_To do_
Range to reproduce from the entries below: the line with "is p=52, loaded", the line with "Parts of DVE's", and every line in between. Give them exactly and give nothing else.

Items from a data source
- - -

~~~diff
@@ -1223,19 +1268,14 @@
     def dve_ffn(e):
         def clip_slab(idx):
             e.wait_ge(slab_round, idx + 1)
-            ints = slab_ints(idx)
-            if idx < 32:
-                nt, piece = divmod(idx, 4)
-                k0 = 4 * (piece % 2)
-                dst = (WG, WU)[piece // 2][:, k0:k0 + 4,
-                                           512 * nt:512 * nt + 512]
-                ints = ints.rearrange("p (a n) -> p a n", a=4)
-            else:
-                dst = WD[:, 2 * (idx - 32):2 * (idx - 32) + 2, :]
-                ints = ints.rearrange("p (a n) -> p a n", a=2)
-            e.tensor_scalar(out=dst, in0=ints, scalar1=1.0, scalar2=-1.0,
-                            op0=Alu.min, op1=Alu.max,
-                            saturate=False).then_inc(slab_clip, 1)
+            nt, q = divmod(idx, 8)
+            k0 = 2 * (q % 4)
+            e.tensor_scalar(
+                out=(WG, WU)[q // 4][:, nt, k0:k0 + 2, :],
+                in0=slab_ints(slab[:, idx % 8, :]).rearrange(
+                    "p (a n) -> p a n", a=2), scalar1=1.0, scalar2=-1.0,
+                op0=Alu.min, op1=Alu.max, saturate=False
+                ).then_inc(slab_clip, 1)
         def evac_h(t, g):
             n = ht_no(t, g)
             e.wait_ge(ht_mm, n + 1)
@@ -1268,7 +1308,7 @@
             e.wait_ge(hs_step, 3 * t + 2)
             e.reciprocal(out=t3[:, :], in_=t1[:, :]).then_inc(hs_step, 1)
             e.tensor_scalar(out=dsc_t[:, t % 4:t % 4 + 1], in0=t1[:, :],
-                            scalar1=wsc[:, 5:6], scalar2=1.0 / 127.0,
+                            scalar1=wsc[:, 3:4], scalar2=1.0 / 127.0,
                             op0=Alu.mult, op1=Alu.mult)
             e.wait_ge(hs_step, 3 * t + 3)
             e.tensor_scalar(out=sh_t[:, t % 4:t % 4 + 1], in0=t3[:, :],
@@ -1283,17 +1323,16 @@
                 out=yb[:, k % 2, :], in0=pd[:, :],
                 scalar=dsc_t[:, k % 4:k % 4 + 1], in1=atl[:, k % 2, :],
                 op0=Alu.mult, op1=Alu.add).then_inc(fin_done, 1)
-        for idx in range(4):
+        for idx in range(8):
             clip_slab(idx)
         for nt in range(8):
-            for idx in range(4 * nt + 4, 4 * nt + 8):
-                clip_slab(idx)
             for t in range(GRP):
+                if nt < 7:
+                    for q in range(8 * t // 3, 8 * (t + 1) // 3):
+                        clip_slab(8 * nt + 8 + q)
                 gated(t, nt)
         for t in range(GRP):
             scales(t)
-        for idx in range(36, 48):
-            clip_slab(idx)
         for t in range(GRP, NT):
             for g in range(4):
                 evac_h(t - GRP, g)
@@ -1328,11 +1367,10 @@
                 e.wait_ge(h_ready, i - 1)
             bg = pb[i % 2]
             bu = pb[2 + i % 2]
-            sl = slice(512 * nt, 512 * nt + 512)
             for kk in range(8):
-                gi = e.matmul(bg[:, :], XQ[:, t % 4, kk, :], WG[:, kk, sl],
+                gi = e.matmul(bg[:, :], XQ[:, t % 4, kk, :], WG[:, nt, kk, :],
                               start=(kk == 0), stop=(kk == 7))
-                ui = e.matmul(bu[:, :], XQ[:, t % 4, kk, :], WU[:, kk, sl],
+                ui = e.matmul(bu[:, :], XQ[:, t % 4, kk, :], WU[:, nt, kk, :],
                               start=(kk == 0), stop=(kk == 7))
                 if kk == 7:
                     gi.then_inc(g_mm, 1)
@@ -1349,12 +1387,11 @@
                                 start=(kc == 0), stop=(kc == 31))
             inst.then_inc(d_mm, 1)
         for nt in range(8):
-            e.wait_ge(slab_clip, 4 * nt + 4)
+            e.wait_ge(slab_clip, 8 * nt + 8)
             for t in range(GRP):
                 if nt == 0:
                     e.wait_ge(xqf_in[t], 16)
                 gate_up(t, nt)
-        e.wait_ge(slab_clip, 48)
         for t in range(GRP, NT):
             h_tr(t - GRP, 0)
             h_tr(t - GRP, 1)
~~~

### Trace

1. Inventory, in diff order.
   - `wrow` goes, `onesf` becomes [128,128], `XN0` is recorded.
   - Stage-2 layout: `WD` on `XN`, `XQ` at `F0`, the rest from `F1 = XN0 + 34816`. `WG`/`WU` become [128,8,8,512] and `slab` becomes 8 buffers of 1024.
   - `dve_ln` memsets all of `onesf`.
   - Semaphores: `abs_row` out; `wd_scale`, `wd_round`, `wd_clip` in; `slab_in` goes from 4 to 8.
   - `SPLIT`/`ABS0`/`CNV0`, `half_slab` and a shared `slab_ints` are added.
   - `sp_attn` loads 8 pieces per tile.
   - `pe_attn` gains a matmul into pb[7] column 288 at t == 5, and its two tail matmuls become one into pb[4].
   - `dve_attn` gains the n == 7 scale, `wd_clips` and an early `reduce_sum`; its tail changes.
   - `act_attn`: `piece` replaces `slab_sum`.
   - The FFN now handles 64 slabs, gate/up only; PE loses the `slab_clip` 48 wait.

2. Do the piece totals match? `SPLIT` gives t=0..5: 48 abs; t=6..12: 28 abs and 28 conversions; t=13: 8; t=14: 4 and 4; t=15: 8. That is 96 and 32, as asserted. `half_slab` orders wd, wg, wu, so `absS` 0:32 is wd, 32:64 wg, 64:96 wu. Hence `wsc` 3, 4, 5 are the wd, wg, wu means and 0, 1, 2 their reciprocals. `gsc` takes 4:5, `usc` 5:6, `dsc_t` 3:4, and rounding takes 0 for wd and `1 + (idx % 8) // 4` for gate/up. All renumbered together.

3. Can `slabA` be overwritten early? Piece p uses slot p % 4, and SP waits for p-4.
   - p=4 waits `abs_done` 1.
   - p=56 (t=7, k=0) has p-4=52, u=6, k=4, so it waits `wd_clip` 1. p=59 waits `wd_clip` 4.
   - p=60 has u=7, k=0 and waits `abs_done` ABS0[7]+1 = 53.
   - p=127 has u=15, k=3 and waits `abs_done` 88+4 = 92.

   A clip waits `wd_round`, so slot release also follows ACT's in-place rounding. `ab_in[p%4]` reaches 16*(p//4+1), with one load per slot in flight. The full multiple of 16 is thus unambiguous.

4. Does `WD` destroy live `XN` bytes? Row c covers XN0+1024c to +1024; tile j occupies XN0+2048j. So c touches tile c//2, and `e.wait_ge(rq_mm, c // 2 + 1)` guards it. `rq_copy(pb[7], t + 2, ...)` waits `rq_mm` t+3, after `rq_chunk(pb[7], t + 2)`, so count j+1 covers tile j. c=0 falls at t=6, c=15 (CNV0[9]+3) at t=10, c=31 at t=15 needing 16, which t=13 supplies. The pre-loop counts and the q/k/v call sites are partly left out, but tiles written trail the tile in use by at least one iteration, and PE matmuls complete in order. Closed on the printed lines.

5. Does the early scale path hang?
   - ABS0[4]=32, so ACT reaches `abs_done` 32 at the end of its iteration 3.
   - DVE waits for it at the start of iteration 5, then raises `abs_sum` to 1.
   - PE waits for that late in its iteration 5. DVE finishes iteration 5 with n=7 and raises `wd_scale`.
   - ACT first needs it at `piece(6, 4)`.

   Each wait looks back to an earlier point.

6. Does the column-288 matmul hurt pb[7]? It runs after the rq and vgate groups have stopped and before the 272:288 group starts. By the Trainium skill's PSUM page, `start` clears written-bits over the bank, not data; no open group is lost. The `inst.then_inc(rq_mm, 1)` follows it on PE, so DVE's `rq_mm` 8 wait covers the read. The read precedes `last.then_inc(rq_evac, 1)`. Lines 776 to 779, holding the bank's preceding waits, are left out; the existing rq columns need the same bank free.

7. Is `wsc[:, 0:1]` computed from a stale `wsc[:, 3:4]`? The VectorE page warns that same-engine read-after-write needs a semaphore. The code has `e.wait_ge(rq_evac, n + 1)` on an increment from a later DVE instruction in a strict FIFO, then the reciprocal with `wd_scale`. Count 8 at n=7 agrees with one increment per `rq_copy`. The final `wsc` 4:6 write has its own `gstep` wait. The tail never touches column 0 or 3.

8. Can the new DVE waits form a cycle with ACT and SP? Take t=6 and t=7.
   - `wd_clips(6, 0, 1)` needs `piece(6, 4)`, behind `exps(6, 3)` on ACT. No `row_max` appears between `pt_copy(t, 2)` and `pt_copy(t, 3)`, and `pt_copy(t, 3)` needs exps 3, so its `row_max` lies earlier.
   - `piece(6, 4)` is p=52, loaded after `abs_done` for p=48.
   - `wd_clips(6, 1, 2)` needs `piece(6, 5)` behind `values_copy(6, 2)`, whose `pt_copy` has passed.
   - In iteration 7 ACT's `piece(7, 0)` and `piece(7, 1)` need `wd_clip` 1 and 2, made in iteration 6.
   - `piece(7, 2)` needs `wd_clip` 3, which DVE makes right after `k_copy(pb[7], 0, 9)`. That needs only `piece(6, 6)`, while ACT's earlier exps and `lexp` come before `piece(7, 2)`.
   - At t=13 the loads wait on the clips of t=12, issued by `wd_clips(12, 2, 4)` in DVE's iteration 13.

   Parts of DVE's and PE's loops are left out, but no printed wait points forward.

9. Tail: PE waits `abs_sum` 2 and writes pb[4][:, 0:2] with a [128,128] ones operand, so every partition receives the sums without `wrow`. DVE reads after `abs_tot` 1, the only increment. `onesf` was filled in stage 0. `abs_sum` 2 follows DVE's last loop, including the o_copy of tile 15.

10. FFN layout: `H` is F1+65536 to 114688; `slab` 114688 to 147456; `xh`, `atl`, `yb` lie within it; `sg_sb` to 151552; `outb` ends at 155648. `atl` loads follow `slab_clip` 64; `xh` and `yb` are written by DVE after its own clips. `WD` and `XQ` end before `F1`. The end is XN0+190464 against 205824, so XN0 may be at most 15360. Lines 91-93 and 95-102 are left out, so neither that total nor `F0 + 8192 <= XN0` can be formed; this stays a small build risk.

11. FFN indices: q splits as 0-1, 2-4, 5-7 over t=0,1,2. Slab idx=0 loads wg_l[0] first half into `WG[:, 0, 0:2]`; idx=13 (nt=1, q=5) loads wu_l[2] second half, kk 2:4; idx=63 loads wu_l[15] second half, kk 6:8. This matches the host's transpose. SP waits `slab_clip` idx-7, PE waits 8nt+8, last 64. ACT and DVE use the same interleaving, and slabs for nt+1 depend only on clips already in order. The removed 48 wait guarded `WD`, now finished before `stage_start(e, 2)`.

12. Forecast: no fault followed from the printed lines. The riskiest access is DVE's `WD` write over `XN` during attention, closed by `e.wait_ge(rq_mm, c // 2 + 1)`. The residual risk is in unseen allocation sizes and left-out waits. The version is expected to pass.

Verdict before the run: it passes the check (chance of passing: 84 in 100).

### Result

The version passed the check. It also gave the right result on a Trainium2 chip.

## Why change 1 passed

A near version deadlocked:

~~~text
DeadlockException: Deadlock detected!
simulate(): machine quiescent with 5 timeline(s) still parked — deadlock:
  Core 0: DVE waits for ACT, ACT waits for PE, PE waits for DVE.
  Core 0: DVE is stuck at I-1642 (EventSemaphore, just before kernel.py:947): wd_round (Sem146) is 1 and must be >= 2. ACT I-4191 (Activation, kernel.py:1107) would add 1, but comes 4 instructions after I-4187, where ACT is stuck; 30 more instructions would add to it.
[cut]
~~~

- - -

_Solution_
   - `piece(6, 4)` is p=52, loaded after `abs_done` for p=48.
   - `wd_clips(6, 1, 2)` needs `piece(6, 5)` behind `values_copy(6, 2)`, whose `pt_copy` has passed.
   - In iteration 7 ACT's `piece(7, 0)` and `piece(7, 1)` need `wd_clip` 1 and 2, made in iteration 6.
   - `piece(7, 2)` needs `wd_clip` 3, which DVE makes right after `k_copy(pb[7], 0, 9)`. That needs only `piece(6, 6)`, while ACT's earlier exps and `lexp` come before `piece(7, 2)`.
   - At t=13 the loads wait on the clips of t=12, issued by `wd_clips(12, 2, 4)` in DVE's iteration 13.

   Parts of DVE's and PE's loops are left out, but no printed wait points forward.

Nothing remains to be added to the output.